Numerical Investigation of Natural Convection inside Complex Enclosures

• Published in: Heat transfer engineering Vol. 24; no. 2; pp. 30 - 41
• Main Authors: Morsi, Yos S., Das, Subrat
• Format: Journal Article
• Language: English
• Published: Philadelphia, PA Informa UK Ltd 01.03.2003; Taylor & Francis
• Subjects: Convection and heat transfer; Exact sciences and technology; Fluid dynamics; Fundamental areas of phenomenology (including applications); Laminar flows; Laminar flows in cavities; Physics; Turbulent flows, convection, and heat transfer; Finite element method; Temperature distribution; Geometrical shape; Streamlines; Dome; Nusselt number; Digital simulation; Natural convection; Velocity distribution; Cavity flow; Heat transfer; Curved shape
• ISSN: 0145-7632; 1521-0537
• DOI: 10.1080/01457630304080

In this article, the analyses of heat transfer and free convective motion have been carried out numerically for various structures.

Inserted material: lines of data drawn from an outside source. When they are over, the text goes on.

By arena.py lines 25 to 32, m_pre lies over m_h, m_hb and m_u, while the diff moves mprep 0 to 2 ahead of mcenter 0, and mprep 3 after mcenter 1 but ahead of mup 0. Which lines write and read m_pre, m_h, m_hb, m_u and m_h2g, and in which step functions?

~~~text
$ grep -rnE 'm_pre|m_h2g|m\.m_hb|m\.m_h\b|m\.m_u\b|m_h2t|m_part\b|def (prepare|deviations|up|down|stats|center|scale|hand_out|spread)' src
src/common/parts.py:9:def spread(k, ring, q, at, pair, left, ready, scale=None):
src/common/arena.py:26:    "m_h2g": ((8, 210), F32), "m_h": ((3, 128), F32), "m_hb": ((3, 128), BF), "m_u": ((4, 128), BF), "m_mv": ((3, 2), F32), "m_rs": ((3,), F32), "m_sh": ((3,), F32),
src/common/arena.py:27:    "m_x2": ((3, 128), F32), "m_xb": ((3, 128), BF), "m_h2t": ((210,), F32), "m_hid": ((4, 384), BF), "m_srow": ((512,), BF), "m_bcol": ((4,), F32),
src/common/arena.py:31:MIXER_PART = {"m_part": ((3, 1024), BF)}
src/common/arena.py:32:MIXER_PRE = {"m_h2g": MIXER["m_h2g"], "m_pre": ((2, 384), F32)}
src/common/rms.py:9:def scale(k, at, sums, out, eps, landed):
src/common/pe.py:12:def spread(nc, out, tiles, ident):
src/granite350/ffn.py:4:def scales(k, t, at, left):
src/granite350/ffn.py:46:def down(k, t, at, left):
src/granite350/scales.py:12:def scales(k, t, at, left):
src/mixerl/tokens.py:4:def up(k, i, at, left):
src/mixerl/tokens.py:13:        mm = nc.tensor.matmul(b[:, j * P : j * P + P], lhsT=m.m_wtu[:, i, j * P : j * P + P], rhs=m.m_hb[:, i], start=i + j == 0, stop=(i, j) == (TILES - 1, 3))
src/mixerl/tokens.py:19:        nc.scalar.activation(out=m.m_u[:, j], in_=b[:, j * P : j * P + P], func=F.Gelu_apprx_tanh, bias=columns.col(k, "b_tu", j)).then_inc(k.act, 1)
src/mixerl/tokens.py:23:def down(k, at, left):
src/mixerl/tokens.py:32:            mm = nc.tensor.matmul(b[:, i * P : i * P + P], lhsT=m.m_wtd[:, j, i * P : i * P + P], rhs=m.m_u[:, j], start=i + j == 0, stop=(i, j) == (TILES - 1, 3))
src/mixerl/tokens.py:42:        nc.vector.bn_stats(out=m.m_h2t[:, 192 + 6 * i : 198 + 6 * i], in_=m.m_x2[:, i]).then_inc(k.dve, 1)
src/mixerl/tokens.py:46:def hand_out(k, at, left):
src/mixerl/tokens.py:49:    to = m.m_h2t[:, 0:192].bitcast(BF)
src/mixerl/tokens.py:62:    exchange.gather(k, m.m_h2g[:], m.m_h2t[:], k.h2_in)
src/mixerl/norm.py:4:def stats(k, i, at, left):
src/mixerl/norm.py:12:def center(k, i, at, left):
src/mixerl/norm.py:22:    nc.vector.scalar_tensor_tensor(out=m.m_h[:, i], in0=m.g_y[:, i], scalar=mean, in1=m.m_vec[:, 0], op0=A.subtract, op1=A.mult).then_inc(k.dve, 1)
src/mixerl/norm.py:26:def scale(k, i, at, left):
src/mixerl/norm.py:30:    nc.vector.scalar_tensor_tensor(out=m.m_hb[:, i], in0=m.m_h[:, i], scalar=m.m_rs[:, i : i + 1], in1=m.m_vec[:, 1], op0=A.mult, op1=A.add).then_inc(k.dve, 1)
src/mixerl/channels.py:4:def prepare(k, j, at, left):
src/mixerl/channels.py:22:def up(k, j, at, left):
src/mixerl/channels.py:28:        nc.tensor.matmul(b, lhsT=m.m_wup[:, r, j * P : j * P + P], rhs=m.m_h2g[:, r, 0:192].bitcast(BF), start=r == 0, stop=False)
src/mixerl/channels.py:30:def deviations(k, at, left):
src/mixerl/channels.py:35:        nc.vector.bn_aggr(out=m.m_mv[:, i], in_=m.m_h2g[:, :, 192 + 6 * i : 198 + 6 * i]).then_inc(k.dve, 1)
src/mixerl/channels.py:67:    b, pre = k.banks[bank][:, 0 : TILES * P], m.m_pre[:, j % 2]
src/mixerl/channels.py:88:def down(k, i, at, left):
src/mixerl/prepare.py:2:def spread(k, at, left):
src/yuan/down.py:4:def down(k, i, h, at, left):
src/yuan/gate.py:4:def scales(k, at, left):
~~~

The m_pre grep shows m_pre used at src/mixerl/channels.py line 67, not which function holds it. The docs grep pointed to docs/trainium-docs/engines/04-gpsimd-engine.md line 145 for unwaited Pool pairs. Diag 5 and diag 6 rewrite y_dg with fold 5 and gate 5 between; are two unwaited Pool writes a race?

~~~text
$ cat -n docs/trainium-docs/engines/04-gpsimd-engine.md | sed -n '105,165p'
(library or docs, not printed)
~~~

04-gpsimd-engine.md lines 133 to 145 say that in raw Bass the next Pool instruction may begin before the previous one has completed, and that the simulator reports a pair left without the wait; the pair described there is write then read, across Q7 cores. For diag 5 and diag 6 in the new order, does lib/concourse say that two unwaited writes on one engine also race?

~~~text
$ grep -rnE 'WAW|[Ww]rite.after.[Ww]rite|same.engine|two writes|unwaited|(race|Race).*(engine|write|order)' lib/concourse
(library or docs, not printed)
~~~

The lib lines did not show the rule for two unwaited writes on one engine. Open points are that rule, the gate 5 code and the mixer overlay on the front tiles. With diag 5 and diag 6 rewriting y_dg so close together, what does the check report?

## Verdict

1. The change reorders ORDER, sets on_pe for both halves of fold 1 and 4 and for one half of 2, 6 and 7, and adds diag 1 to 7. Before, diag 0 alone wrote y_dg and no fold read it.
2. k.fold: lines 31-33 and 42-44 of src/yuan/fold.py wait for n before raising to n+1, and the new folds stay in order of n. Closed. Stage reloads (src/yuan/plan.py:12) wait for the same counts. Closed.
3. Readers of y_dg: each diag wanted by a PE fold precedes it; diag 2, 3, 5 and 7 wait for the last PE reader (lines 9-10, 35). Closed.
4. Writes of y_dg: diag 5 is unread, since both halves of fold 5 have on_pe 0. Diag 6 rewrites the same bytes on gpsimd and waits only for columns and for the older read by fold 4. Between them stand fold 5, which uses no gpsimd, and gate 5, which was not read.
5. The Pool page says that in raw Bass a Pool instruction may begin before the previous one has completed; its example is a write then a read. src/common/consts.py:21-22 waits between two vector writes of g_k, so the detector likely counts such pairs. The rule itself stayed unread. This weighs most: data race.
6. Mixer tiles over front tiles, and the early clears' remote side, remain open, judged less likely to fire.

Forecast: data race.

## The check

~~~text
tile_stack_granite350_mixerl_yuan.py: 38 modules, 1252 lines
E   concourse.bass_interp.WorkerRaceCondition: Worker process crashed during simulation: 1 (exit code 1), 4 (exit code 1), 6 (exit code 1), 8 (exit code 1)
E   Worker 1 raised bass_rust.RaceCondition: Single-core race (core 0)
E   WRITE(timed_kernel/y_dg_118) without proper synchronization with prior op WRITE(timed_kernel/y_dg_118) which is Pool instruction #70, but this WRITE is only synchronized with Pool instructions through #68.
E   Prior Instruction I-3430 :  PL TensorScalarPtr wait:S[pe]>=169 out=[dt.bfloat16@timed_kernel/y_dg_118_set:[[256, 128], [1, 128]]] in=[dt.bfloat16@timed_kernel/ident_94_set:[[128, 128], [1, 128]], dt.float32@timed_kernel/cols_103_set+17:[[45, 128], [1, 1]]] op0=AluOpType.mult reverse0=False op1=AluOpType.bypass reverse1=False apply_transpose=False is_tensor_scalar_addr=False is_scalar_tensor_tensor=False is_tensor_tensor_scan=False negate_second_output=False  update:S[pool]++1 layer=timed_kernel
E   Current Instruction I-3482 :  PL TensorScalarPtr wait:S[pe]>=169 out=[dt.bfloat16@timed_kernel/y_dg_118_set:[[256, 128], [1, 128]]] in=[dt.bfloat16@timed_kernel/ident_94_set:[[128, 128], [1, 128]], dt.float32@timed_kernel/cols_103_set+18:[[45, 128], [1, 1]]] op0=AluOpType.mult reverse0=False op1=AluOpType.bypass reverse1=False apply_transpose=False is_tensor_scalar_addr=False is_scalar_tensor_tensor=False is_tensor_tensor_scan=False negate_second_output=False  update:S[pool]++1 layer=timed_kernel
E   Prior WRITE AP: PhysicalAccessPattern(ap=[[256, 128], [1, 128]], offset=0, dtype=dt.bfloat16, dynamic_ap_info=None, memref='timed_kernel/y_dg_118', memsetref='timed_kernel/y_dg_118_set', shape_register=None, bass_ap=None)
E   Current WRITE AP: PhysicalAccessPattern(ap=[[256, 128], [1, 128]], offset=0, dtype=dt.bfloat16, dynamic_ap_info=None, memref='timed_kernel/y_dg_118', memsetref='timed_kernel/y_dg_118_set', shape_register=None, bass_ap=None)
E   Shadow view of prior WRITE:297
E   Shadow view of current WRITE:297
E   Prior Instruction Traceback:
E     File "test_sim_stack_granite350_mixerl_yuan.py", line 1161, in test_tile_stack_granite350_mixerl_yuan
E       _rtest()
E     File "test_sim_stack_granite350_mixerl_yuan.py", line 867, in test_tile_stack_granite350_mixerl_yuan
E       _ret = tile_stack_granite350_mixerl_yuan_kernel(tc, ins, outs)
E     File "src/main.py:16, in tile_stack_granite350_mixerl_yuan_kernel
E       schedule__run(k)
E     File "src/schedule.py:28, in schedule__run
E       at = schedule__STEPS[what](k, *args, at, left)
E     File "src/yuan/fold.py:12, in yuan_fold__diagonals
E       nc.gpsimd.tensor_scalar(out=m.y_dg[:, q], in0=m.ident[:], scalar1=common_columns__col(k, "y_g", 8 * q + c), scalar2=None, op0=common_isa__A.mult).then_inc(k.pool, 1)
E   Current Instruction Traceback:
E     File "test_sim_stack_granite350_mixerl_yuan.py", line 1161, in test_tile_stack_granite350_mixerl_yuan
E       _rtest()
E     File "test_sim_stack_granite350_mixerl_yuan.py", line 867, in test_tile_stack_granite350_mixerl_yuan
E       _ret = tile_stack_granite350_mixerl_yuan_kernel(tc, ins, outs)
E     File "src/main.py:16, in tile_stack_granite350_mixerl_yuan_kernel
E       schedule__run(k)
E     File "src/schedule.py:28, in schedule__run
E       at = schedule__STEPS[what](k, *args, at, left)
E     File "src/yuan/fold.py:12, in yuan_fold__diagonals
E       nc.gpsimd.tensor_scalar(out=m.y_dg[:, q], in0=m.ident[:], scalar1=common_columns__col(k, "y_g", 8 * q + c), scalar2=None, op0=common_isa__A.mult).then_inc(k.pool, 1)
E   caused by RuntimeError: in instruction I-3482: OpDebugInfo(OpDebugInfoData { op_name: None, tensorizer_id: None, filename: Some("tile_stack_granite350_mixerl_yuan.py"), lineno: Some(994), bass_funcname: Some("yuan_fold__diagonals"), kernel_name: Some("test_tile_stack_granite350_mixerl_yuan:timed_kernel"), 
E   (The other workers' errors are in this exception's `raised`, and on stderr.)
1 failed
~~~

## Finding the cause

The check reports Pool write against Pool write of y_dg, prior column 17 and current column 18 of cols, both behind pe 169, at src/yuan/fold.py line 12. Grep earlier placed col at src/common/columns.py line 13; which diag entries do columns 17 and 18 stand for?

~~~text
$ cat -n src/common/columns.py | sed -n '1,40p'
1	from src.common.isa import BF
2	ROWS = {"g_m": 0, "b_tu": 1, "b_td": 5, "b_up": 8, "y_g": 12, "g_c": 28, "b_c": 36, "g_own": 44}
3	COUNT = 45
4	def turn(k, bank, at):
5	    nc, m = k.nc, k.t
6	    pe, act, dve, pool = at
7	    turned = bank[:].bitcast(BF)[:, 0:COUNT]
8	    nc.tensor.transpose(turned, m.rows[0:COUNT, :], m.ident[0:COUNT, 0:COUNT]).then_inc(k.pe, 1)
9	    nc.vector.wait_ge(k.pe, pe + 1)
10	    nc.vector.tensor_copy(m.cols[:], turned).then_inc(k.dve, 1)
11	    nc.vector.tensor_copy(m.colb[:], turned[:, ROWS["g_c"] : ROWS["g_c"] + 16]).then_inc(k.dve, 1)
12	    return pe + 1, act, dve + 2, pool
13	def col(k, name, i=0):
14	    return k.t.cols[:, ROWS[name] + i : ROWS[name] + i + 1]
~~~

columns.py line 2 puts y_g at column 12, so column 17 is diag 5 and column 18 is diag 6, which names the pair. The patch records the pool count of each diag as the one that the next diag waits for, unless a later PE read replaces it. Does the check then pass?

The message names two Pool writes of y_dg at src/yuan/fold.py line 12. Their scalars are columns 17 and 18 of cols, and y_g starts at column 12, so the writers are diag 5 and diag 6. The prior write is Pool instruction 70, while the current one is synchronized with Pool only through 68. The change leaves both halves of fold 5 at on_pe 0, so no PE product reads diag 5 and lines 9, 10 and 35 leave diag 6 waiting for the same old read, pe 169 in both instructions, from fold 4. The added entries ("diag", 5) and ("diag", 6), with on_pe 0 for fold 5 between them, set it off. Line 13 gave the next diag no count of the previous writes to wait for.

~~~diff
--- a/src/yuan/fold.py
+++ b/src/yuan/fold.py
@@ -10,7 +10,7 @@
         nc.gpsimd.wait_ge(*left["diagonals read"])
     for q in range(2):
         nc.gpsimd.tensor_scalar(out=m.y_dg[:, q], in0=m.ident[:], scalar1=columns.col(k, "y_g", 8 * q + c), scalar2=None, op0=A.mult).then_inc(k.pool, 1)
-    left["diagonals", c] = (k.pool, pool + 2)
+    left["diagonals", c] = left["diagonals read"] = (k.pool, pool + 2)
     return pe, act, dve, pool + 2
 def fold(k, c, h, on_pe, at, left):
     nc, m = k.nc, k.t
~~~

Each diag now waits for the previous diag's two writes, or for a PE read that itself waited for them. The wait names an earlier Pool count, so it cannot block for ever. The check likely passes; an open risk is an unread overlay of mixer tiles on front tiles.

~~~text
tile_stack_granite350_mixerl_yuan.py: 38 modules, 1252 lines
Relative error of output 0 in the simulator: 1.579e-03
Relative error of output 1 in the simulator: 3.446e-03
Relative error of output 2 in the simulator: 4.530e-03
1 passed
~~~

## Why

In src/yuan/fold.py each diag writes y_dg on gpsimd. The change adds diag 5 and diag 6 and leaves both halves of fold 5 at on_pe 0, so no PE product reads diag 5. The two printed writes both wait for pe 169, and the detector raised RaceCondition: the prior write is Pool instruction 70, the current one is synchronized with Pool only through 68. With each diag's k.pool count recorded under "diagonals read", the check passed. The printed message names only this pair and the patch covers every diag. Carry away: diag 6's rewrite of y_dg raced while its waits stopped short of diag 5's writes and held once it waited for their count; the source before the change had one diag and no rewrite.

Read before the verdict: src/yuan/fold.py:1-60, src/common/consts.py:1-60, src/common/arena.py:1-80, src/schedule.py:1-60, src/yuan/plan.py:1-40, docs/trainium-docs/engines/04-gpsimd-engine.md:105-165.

The solution is based on a finite element method with the frontal solver to examine the flow parameters and heat transfer characteristics. Several dome configurations--such as flat, inclined, and dome shapes--are considered for the top of the enclosure. A general conic equation is considered to represent the dome as circular, elliptical, parabolic, or hyperbolic shape. The findings from this study indicate that the convective phenomenon is greatly influenced by the shape of the top cover dome and tends to form a secondary core even at a moderate Rayleigh number when compared with an equivalent rectangular enclosure. In addition, the circular and elliptical shapes of the dome give higher heat transfer rate. The effect of various "offset" of the dome and inclined roof on convective heat transfer is also found to be quite significant. However, beyond 0.3 of offset of the top cover for the dome and inclined roof, the change in overall heat transfer rate is minimal. The heat transfer coefficients of dome shaped and inclined roof enclosures are given and discussed.